外来で点滴に来ている彼女にだんだん元気がなくなっていくのが目にみえるようになって、それでもずっと笑顔で接してくださいました。発熱がきっかけにとうとう訪問診療が始まりました。訪問開始後、彼女はみるみる内に状態が悪くなっていきました。身体が半分動けなくなっても、自分の事はいつも二の次でした。「お茶をだせなくてすみません。」とおっしゃったり、私達の身なりが少しでも乱れているとそっと直して下さいました。

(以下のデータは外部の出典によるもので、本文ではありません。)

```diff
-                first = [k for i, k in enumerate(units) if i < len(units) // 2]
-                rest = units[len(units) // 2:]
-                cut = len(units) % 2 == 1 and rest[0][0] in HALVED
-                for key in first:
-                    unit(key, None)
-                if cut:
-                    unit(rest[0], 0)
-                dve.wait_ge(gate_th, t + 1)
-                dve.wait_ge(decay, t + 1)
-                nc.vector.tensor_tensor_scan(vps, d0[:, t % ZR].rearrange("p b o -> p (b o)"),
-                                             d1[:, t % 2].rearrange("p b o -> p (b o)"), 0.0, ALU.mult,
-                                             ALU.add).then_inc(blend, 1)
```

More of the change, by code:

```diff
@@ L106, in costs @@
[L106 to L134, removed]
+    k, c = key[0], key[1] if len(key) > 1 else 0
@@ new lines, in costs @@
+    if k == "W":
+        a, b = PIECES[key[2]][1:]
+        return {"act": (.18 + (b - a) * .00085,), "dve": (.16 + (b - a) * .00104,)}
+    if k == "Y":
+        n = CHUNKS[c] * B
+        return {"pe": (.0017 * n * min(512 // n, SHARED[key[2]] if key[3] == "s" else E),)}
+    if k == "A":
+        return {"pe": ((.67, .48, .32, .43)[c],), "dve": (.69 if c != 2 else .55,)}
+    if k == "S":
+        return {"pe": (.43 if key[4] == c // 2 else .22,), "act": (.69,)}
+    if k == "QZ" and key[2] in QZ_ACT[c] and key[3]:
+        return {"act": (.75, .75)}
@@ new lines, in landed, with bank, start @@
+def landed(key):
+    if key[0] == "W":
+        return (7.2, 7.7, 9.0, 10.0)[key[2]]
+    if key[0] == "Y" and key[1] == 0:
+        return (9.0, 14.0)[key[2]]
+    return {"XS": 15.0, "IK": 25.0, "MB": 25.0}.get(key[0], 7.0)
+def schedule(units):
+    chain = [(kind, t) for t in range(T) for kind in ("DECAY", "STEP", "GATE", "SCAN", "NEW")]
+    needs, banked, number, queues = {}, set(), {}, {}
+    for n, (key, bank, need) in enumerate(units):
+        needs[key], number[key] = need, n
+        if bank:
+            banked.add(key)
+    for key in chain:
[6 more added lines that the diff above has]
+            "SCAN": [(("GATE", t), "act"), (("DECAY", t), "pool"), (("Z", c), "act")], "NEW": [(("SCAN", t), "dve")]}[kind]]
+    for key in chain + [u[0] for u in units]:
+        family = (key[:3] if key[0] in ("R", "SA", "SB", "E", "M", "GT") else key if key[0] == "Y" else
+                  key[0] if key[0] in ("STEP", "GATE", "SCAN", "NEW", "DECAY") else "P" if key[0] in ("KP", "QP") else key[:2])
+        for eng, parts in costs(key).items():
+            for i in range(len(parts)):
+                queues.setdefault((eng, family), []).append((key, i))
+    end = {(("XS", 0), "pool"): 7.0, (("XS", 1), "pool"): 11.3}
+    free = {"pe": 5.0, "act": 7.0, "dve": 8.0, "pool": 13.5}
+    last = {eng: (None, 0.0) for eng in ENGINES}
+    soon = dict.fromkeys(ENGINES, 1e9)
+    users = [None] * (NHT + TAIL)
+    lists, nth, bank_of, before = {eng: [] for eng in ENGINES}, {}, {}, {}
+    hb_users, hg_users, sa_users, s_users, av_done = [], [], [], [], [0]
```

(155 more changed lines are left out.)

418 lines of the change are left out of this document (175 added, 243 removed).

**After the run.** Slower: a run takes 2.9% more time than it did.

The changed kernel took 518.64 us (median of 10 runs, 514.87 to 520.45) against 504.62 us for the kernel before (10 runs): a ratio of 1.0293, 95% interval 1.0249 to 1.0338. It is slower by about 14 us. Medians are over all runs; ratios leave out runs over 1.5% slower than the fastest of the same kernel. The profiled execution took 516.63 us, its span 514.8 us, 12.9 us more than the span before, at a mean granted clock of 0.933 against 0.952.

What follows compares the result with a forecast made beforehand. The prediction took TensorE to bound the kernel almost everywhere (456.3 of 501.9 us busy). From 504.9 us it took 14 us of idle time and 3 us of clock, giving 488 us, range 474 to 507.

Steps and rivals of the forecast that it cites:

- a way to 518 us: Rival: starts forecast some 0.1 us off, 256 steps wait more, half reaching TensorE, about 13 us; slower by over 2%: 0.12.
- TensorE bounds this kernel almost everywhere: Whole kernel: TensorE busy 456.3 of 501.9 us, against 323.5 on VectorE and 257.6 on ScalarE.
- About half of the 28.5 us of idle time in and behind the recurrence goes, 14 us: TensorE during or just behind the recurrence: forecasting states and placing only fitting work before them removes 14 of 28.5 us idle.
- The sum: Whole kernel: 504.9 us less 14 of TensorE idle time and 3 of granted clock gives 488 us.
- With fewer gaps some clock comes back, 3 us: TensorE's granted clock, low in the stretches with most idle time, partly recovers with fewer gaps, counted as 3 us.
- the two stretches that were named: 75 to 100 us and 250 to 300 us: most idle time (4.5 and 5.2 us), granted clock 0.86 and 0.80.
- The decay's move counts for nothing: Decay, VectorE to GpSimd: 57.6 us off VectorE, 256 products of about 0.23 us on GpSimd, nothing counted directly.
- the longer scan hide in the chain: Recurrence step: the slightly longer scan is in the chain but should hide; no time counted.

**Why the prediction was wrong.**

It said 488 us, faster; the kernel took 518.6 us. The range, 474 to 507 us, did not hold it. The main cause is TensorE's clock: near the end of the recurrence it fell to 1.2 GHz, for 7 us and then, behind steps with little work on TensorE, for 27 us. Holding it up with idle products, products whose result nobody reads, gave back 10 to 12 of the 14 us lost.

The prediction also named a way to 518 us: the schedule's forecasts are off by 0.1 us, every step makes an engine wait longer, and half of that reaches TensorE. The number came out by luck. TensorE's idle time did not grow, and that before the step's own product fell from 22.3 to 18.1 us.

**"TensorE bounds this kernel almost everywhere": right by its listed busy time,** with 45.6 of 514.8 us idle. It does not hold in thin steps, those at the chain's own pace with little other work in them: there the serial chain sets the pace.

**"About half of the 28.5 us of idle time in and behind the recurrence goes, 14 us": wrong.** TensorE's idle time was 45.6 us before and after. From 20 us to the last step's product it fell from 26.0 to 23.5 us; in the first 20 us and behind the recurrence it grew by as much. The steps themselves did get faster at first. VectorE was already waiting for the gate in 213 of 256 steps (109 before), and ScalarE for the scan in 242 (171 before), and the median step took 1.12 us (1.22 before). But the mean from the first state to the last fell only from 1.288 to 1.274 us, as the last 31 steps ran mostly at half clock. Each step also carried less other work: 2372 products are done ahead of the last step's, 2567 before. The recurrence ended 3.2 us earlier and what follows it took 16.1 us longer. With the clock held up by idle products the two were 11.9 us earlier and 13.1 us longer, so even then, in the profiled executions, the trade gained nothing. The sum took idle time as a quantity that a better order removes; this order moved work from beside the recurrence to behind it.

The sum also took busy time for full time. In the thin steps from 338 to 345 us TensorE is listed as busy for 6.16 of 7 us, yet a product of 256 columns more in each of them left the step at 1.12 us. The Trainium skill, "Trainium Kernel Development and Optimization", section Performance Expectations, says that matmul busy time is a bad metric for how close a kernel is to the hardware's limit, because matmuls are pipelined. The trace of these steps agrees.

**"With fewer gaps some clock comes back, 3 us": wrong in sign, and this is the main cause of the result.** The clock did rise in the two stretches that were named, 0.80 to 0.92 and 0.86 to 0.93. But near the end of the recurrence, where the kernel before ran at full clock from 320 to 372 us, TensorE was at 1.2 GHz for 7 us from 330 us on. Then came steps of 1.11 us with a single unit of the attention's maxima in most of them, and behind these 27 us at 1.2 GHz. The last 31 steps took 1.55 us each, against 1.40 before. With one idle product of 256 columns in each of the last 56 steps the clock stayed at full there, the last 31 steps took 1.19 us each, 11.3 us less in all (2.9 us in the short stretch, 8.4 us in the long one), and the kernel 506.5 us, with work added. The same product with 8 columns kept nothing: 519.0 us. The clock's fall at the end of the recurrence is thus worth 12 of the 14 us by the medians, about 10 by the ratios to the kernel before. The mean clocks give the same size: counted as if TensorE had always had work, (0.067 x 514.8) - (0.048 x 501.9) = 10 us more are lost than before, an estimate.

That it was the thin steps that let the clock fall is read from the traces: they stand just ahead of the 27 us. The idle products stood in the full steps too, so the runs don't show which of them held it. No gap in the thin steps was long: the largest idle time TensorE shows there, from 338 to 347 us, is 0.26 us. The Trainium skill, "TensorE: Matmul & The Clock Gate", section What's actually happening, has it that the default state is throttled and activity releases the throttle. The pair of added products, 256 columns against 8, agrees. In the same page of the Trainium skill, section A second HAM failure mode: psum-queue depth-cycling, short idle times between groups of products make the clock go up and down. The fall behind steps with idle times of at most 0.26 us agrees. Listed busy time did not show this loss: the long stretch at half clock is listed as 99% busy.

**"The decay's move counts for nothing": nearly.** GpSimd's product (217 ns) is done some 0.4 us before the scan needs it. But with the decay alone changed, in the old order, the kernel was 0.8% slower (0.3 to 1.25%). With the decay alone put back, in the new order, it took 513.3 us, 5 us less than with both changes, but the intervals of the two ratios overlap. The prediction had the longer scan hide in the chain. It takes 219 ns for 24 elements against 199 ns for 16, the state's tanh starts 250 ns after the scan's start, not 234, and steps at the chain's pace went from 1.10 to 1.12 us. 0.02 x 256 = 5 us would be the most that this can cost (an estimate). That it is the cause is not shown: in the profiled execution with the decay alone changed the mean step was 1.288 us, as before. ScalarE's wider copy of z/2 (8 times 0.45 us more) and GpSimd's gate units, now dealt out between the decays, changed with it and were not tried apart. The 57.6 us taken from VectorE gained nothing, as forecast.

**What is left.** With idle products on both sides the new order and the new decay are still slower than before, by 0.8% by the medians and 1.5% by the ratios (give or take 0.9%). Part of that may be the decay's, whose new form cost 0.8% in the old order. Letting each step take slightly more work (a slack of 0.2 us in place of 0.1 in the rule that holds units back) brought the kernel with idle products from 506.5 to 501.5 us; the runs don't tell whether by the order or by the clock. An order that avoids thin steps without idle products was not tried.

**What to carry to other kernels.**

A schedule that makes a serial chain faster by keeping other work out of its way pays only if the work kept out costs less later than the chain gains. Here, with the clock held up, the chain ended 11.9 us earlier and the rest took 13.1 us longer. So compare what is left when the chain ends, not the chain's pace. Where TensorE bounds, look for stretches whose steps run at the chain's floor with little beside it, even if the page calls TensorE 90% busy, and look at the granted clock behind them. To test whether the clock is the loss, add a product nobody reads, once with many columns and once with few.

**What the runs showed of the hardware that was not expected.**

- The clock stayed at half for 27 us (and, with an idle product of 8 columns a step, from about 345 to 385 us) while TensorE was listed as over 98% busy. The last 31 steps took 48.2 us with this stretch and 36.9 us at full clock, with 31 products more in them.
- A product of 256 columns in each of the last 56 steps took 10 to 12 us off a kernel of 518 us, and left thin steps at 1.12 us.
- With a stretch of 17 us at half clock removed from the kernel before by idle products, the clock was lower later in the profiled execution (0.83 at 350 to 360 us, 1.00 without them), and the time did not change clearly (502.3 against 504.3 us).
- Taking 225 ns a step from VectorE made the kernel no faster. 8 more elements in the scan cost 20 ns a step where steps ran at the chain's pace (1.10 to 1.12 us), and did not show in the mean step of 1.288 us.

常に私達に気を配って下さり、女性らしさを教えてくれました。
最期、意識もなくなりながら、精一杯の力を振り絞って呼吸をしていらっしゃいました。沢山の人が集まり、「頑張れ。」と励ましの声がかかり、彼女の生き様が伺えました。そして静かに息をひきとられました。10日間の短い訪問となりました。
生前、彼女は「まだ生きたい。」とおっしゃっていました。でも「夫に子に孫に友達に、沢山の人達に恵まれ、素晴らしい人生でした。」ともおっしゃっていました。彼女の人生は、まさしくこの多くの人々に彩られ、輝かしいものであったと思います。彼女に代わって、周りの方々にお礼の言葉を送りたい気持ちです。
心より御冥福をお祈りいたします。